Stored data
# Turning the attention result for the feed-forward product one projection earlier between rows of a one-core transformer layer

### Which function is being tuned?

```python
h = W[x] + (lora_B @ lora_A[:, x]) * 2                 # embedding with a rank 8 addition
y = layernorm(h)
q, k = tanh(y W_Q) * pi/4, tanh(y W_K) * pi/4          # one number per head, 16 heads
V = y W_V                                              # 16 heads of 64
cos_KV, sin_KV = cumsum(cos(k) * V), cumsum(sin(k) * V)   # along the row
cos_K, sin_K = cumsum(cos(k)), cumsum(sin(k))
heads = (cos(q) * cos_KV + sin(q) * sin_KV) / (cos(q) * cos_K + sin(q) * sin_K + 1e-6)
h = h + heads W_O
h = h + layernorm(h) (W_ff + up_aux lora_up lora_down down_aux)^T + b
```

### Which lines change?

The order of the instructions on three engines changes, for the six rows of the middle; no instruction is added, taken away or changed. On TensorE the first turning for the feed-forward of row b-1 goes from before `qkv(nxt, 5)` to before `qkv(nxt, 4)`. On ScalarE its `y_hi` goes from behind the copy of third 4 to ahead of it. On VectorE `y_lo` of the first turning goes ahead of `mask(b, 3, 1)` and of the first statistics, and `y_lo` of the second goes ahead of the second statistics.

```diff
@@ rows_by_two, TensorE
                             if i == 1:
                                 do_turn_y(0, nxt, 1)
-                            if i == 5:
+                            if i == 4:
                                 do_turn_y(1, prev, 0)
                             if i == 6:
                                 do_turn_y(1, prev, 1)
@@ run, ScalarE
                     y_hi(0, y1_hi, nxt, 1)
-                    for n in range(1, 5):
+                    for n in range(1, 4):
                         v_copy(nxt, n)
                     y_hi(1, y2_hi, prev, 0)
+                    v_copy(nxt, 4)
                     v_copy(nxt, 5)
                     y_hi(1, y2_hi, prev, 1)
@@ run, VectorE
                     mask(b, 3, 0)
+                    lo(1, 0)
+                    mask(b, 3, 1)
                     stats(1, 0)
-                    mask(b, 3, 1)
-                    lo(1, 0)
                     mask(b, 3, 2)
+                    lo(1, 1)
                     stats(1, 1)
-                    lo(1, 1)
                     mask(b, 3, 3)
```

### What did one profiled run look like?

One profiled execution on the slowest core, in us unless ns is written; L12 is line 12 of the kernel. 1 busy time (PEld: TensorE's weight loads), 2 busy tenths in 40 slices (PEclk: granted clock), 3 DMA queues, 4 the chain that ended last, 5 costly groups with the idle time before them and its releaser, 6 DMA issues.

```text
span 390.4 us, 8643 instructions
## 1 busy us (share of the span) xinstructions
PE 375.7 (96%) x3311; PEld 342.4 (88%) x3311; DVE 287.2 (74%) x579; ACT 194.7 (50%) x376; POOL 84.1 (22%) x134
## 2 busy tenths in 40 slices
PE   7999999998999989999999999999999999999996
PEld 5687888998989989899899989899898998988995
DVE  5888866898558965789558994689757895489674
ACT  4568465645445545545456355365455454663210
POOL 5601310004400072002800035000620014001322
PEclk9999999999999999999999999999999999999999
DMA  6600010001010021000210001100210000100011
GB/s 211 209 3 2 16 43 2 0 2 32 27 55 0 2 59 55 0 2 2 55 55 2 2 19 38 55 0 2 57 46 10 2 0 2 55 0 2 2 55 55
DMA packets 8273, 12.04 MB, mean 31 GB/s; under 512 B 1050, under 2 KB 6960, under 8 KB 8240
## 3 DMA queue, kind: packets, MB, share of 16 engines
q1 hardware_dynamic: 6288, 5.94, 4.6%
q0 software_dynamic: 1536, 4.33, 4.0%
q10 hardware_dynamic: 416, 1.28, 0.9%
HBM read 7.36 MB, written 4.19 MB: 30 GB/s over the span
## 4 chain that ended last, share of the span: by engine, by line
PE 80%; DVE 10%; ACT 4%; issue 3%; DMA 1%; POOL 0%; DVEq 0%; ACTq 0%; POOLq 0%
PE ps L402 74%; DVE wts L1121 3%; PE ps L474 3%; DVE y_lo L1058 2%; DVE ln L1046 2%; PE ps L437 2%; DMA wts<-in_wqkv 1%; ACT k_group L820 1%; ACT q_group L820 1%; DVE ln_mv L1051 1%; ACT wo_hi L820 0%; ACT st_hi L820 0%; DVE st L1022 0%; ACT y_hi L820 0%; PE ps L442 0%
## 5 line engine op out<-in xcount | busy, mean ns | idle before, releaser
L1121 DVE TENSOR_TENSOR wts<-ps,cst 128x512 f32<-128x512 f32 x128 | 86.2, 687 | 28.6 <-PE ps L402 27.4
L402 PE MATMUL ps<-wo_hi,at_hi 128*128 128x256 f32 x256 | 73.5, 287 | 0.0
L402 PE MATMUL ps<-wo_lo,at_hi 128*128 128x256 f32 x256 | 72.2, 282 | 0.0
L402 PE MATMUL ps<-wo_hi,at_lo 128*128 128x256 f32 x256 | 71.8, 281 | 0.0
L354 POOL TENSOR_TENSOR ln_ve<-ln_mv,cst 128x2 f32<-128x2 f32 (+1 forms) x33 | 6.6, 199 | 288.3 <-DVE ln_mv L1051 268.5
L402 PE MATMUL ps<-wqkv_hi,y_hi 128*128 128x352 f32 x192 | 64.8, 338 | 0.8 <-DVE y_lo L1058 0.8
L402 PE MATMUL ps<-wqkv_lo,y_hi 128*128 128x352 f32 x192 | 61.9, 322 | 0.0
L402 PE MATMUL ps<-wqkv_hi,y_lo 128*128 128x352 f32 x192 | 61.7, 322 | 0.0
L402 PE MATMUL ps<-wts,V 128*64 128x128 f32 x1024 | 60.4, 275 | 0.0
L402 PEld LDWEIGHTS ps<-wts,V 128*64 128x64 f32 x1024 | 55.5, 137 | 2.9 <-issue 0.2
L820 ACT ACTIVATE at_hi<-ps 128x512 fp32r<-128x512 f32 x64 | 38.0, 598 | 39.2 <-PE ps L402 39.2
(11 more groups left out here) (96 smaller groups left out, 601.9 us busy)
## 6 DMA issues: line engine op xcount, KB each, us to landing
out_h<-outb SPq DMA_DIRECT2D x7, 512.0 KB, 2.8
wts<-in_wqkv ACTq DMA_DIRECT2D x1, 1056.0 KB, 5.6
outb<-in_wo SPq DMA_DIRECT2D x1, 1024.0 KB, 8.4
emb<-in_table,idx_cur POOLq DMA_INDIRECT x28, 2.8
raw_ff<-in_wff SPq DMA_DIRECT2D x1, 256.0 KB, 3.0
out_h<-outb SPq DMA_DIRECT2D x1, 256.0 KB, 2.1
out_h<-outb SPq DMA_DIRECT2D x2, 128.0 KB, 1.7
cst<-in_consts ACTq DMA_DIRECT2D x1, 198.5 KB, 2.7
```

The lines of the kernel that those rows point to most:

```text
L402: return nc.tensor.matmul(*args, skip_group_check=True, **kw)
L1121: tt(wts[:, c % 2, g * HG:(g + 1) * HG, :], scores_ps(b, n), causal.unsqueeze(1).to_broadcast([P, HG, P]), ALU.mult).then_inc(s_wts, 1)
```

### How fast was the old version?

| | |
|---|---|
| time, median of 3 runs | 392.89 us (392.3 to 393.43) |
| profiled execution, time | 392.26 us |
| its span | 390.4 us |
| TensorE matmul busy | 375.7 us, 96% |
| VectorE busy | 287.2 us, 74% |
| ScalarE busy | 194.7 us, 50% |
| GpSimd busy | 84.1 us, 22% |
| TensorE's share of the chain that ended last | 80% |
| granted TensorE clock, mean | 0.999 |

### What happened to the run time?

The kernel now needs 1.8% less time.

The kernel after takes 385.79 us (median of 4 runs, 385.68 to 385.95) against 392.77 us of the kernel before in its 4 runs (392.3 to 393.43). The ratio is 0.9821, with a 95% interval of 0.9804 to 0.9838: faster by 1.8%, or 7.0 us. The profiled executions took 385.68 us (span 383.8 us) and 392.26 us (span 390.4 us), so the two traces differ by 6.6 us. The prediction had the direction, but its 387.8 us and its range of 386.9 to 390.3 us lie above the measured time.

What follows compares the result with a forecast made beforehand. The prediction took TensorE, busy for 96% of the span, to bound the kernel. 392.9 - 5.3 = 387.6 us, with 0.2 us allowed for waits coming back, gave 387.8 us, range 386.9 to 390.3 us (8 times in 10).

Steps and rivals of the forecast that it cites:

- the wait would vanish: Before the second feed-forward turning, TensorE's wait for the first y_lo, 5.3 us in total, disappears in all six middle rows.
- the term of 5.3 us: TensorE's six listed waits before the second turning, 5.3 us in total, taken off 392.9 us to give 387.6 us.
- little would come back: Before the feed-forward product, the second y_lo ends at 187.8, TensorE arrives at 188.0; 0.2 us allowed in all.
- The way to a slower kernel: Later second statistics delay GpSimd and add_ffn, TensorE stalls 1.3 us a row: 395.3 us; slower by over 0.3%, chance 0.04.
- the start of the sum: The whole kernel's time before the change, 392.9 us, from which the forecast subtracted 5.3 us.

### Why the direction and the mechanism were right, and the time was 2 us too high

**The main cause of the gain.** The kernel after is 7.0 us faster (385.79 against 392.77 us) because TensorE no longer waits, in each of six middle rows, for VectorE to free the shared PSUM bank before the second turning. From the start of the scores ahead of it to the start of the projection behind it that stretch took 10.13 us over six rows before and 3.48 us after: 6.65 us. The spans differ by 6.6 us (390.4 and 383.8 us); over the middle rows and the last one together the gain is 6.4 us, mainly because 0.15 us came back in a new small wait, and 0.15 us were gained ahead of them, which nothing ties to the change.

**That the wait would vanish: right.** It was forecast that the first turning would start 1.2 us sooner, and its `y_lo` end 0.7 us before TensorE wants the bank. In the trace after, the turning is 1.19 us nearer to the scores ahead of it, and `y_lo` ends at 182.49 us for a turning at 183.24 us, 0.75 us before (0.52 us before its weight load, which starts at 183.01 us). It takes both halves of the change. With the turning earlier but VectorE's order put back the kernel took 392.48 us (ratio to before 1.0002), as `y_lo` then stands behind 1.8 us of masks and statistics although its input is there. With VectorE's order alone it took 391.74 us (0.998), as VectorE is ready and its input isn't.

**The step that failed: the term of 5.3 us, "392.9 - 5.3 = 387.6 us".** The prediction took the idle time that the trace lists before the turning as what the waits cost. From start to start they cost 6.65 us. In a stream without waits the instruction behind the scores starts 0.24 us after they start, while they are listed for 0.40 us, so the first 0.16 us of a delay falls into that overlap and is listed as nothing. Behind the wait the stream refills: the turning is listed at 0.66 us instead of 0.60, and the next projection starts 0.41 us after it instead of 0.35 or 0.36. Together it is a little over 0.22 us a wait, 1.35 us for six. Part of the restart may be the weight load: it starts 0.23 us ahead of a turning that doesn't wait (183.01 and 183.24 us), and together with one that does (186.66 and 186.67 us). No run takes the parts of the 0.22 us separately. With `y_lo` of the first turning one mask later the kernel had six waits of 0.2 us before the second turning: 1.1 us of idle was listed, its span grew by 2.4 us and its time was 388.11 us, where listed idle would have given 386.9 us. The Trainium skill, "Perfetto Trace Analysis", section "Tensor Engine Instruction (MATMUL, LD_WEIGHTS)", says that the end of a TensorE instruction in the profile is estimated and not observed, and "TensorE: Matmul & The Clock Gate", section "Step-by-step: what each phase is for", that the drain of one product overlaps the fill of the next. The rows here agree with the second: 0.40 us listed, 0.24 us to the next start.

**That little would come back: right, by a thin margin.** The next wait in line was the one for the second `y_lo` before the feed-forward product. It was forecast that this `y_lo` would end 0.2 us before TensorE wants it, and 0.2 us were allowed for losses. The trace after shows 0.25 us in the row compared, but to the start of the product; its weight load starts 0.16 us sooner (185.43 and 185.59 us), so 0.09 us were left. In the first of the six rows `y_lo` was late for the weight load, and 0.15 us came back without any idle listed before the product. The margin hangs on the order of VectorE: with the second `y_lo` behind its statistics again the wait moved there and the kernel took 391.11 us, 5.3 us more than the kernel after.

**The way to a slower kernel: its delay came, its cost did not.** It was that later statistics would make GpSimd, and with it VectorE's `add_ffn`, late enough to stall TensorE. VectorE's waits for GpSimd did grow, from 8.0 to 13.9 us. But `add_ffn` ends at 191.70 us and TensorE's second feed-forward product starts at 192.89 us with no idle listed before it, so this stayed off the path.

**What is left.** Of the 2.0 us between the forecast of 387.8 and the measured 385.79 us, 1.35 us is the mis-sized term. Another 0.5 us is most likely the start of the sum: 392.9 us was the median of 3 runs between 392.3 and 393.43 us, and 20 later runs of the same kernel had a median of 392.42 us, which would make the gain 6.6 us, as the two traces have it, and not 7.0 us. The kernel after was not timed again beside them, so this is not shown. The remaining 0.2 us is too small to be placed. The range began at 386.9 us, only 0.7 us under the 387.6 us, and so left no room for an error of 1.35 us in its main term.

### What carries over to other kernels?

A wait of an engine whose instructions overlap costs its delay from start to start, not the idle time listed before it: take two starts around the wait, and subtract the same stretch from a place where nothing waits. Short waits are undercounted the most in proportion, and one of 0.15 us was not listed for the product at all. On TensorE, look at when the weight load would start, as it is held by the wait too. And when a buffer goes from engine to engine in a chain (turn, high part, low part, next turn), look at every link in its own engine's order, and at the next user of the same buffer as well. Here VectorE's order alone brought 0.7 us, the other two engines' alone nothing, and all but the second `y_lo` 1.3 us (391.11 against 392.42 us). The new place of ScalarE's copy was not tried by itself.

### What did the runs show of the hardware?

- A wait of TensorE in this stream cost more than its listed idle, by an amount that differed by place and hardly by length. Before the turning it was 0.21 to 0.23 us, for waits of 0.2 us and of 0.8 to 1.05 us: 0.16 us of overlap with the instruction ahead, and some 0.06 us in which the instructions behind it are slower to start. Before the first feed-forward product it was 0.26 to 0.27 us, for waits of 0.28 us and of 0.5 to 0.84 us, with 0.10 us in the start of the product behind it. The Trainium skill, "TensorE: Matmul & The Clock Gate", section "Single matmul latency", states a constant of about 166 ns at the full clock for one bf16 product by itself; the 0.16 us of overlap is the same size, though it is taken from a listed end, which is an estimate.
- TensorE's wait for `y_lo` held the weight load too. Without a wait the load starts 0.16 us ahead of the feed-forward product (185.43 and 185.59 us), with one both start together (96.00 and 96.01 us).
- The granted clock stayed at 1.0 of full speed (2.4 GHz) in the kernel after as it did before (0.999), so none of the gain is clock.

**Problem description:**
For this exercise, copy every line of the data that holds "packets".

**Reply to the task:**
DMA packets 8273, 12.04 MB, mean 31 GB/s; under 512 B 1050, under 2 KB 6960, under 8 KB 8240
## 3 DMA queue, kind: packets, MB, share of 16 engines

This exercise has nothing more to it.